Momenteel zijn de lidstaten niet verplicht beroepskwalificatievereisten vast te stellen voor de toegang tot verzekeringsbemiddelingswerkzaamheden. In aanbeveling 92/48/EEG van de Commissie van 18 december 1991 inzake verzekeringstussenpersonen(1) worden de lidstaten verzocht dergelijke vereisten en een stelsel voor de registratie van verzekeringstussenpersonen vast te stellen. Voor zover door de lidstaten vereisten zijn vastgesteld, lopen deze echter nog steeds uiteen, hetgeen belemmeringen veroorzaakt voor de uitoefening van deze werkzaamheden in de interne markt via vrije vestiging en dienstverrichting.
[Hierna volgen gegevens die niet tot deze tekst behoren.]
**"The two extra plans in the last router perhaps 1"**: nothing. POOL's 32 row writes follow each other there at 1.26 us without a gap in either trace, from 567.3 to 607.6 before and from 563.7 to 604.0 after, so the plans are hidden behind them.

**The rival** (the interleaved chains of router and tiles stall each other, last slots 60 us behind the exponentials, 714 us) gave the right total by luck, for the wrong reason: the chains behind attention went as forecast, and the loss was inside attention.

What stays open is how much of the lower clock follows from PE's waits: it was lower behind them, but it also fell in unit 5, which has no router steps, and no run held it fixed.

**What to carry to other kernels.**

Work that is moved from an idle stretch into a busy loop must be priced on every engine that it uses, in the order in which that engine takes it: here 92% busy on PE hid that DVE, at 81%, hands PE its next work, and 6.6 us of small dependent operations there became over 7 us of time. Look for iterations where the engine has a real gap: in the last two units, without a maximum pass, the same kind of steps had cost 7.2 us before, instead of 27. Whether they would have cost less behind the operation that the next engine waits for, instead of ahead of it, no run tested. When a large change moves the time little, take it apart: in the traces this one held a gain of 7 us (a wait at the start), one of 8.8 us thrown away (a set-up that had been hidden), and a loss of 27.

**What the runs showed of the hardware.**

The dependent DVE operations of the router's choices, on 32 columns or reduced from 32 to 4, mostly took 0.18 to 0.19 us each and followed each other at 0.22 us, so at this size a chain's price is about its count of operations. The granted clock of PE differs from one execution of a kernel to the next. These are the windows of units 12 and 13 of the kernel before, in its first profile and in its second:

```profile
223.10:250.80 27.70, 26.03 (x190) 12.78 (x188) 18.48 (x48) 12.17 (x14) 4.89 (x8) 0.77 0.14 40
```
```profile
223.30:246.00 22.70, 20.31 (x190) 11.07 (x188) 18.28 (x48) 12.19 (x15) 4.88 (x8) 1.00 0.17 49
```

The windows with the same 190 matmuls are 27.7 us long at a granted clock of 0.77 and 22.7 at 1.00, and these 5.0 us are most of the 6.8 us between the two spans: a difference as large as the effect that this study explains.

Deze aldus vastgestelde vereisten zorgen bovendien onvoldoende voor transparantie ten aanzien van het statuut en de beroepskwalificaties van verzekeringstussenpersonen, hetgeen niet bijdraagt tot het garanderen van een hoog beschermingsniveau voor verzekeringnemers.

Om deze redenen heeft de Commissie een voorstel voor een richtlijn van het Parlement en de Raad betreffende verzekeringsbemiddeling(2) ingediend. Dit voorstel heeft ten doel de nationale bepalingen betreffende verzekeringsbemiddeling te coördineren. Het voorstel voorziet in een stelsel voor de registratie van alle verzekeringstussenpersonen in hun lidstaat van herkomst. Om te worden geregistreerd, moet een verzekeringstussenpersoon aan bepaalde beroepsvereisten voldoen (bekwaamheid, eerbaarheid, beroepsaansprakelijkheidsverzekering en voldoende financiële draagkracht). Dankzij deze registratie kunnen deze werkzaamheden in het kader van de vrije vestiging en de vrije dienstverrichting in de Gemeenschap worden uitgeoefend onder toezicht van de lidstaat van herkomst (artikelen 3-9). Het voorstel behelst ook vereisten voor de verstrekking van informatie aan verzekeringnemers (artikelen 10-11).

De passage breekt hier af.